## Data to examine:
-------------------------
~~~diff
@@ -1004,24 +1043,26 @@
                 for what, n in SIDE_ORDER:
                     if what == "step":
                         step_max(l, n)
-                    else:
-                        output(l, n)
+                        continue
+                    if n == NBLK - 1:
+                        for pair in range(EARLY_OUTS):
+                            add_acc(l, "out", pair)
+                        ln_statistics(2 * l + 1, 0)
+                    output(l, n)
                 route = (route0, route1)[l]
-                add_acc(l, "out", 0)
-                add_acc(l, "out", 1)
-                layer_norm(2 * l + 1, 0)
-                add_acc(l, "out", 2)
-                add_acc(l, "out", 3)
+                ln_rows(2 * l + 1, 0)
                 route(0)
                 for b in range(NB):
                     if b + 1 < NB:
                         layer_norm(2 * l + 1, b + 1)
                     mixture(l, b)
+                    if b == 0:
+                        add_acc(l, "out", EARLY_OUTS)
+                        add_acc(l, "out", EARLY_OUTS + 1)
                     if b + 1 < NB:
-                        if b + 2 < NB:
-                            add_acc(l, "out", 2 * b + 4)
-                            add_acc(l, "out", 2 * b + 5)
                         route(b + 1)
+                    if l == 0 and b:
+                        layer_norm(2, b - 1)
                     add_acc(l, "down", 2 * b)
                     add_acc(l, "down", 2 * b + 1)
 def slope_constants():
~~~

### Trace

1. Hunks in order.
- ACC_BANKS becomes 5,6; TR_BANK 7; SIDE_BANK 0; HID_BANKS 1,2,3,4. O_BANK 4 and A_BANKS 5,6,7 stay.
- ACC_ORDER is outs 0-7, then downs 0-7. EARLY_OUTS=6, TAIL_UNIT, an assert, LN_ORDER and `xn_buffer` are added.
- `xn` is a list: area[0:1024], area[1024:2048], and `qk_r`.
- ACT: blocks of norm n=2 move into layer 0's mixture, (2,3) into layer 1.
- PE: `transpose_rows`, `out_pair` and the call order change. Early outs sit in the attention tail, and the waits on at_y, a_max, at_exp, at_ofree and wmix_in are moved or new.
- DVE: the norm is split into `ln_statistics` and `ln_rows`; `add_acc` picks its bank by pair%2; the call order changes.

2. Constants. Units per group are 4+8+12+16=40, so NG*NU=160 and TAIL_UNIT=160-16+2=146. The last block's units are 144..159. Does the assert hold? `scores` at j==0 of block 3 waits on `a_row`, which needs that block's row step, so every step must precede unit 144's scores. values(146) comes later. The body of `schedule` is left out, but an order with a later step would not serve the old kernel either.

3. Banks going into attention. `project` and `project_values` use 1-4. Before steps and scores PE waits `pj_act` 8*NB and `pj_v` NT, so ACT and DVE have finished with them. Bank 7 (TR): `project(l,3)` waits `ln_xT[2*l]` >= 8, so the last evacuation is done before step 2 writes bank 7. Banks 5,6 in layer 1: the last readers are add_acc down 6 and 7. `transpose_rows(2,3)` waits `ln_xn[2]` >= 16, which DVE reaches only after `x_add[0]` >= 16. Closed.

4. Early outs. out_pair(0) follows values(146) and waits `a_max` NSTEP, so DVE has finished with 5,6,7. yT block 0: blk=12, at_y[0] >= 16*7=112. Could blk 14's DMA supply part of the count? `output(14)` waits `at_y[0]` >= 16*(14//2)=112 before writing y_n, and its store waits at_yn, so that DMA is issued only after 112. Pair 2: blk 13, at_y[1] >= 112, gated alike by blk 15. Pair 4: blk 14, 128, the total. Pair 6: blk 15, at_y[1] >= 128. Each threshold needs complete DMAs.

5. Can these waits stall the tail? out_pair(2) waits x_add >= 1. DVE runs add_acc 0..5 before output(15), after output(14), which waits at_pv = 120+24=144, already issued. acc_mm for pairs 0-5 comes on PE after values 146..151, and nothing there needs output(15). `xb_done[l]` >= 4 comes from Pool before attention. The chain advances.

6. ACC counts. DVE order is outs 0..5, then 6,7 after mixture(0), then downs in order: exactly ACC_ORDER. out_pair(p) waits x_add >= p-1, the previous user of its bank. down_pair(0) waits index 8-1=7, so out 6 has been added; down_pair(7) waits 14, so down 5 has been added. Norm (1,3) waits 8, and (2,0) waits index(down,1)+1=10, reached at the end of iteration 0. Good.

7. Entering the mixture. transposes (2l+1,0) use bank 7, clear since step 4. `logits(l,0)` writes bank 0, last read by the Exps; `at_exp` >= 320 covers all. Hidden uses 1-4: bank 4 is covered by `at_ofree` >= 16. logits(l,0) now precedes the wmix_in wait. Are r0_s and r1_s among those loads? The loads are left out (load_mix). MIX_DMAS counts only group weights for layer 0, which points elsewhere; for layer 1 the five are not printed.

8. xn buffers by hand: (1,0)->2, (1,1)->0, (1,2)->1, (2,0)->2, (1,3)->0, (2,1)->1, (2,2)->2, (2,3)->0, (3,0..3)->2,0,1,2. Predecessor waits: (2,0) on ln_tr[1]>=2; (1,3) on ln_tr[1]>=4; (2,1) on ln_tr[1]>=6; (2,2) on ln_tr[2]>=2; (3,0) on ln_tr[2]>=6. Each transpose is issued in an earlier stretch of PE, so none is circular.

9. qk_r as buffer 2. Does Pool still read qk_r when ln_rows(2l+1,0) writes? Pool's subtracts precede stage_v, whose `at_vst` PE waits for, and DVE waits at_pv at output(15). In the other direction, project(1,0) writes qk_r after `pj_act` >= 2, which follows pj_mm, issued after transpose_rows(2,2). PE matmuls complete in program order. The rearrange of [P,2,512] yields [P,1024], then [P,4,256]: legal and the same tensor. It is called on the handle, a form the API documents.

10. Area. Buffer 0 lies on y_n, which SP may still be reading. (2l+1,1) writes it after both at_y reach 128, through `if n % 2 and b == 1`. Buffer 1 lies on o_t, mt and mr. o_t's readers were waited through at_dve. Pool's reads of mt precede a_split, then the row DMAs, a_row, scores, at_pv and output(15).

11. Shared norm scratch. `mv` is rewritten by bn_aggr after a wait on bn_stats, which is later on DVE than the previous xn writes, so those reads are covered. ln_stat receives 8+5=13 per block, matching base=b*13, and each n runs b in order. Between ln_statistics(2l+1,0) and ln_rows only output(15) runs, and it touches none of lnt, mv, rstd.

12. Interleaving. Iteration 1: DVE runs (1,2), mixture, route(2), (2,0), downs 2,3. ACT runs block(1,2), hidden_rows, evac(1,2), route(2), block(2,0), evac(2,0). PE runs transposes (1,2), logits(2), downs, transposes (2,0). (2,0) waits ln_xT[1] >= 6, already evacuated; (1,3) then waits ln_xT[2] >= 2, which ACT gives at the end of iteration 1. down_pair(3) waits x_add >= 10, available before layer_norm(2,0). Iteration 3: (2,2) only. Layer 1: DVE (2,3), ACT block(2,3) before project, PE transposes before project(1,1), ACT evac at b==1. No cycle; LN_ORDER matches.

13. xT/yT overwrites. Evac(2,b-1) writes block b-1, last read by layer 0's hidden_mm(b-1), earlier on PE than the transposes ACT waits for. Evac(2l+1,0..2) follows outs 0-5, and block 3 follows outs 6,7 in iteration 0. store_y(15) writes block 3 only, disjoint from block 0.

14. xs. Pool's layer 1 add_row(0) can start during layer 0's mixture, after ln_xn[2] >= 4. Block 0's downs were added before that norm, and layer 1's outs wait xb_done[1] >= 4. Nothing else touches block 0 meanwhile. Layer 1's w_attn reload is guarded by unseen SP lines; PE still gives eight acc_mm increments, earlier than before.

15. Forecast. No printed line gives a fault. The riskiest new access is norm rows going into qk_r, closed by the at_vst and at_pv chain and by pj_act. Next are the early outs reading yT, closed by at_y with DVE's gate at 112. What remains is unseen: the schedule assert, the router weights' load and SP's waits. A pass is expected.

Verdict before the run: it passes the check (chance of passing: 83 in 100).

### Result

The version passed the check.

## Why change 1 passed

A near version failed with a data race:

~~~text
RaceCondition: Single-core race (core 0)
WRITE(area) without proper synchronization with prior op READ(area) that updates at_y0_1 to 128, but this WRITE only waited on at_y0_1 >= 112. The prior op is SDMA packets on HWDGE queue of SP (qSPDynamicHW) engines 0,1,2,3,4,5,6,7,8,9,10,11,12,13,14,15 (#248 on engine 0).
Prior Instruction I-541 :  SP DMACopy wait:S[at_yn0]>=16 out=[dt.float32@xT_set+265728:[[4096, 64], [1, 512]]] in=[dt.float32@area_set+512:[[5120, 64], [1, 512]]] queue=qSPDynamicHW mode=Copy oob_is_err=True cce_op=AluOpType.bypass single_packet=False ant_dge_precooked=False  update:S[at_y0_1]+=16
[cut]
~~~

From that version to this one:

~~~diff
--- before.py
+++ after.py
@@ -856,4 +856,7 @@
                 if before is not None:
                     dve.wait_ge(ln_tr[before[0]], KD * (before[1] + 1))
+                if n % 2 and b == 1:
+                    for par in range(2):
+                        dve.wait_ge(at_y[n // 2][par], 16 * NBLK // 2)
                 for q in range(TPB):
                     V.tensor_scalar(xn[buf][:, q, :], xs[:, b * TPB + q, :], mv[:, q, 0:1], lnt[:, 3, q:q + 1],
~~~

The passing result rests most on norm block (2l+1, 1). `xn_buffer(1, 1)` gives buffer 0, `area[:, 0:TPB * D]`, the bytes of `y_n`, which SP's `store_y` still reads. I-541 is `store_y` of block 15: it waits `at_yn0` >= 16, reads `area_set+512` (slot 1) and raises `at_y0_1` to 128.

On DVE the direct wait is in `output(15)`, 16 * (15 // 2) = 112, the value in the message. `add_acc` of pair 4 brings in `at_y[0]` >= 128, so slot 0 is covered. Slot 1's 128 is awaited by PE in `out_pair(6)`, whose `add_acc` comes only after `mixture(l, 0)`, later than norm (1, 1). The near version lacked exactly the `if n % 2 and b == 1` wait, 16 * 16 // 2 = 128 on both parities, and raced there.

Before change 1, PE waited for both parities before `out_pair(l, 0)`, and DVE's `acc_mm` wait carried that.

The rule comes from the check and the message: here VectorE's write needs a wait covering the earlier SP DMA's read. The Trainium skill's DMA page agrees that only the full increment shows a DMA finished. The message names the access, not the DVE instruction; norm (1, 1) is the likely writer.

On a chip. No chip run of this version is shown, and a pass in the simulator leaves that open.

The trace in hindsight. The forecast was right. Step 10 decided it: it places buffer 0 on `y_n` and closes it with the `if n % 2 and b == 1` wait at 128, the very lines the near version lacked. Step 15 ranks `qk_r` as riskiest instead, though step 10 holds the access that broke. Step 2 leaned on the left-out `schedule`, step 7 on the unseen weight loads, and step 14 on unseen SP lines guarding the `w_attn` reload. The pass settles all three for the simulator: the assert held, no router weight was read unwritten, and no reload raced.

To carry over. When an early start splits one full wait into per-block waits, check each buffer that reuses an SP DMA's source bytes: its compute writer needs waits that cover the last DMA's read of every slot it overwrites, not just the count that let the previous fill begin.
-------------------------
## What the task requires:
Your answer should be the lines above, from the line containing "3. Banks going" up to and including the line containing "7. Entering the", reproduced exactly and with nothing else.

## Response to the exercise:
3. Banks going into attention. `project` and `project_values` use 1-4. Before steps and scores PE waits `pj_act` 8*NB and `pj_v` NT, so ACT and DVE have finished with them. Bank 7 (TR): `project(l,3)` waits `ln_xT[2*l]` >= 8, so the last evacuation is done before step 2 writes bank 7. Banks 5,6 in layer 1: the last readers are add_acc down 6 and 7. `transpose_rows(2,3)` waits `ln_xn[2]` >= 16, which DVE reaches only after `x_add[0]` >= 16. Closed.

4. Early outs. out_pair(0) follows values(146) and waits `a_max` NSTEP, so DVE has finished with 5,6,7. yT block 0: blk=12, at_y[0] >= 16*7=112. Could blk 14's DMA supply part of the count? `output(14)` waits `at_y[0]` >= 16*(14//2)=112 before writing y_n, and its store waits at_yn, so that DMA is issued only after 112. Pair 2: blk 13, at_y[1] >= 112, gated alike by blk 15. Pair 4: blk 14, 128, the total. Pair 6: blk 15, at_y[1] >= 128. Each threshold needs complete DMAs.

5. Can these waits stall the tail? out_pair(2) waits x_add >= 1. DVE runs add_acc 0..5 before output(15), after output(14), which waits at_pv = 120+24=144, already issued. acc_mm for pairs 0-5 comes on PE after values 146..151, and nothing there needs output(15). `xb_done[l]` >= 4 comes from Pool before attention. The chain advances.

6. ACC counts. DVE order is outs 0..5, then 6,7 after mixture(0), then downs in order: exactly ACC_ORDER. out_pair(p) waits x_add >= p-1, the previous user of its bank. down_pair(0) waits index 8-1=7, so out 6 has been added; down_pair(7) waits 14, so down 5 has been added. Norm (1,3) waits 8, and (2,0) waits index(down,1)+1=10, reached at the end of iteration 0. Good.

7. Entering the mixture. transposes (2l+1,0) use bank 7, clear since step 4. `logits(l,0)` writes bank 0, last read by the Exps; `at_exp` >= 320 covers all. Hidden uses 1-4: bank 4 is covered by `at_ofree` >= 16. logits(l,0) now precedes the wmix_in wait. Are r0_s and r1_s among those loads? The loads are left out (load_mix). MIX_DMAS counts only group weights for layer 0, which points elsewhere; for layer 1 the five are not printed.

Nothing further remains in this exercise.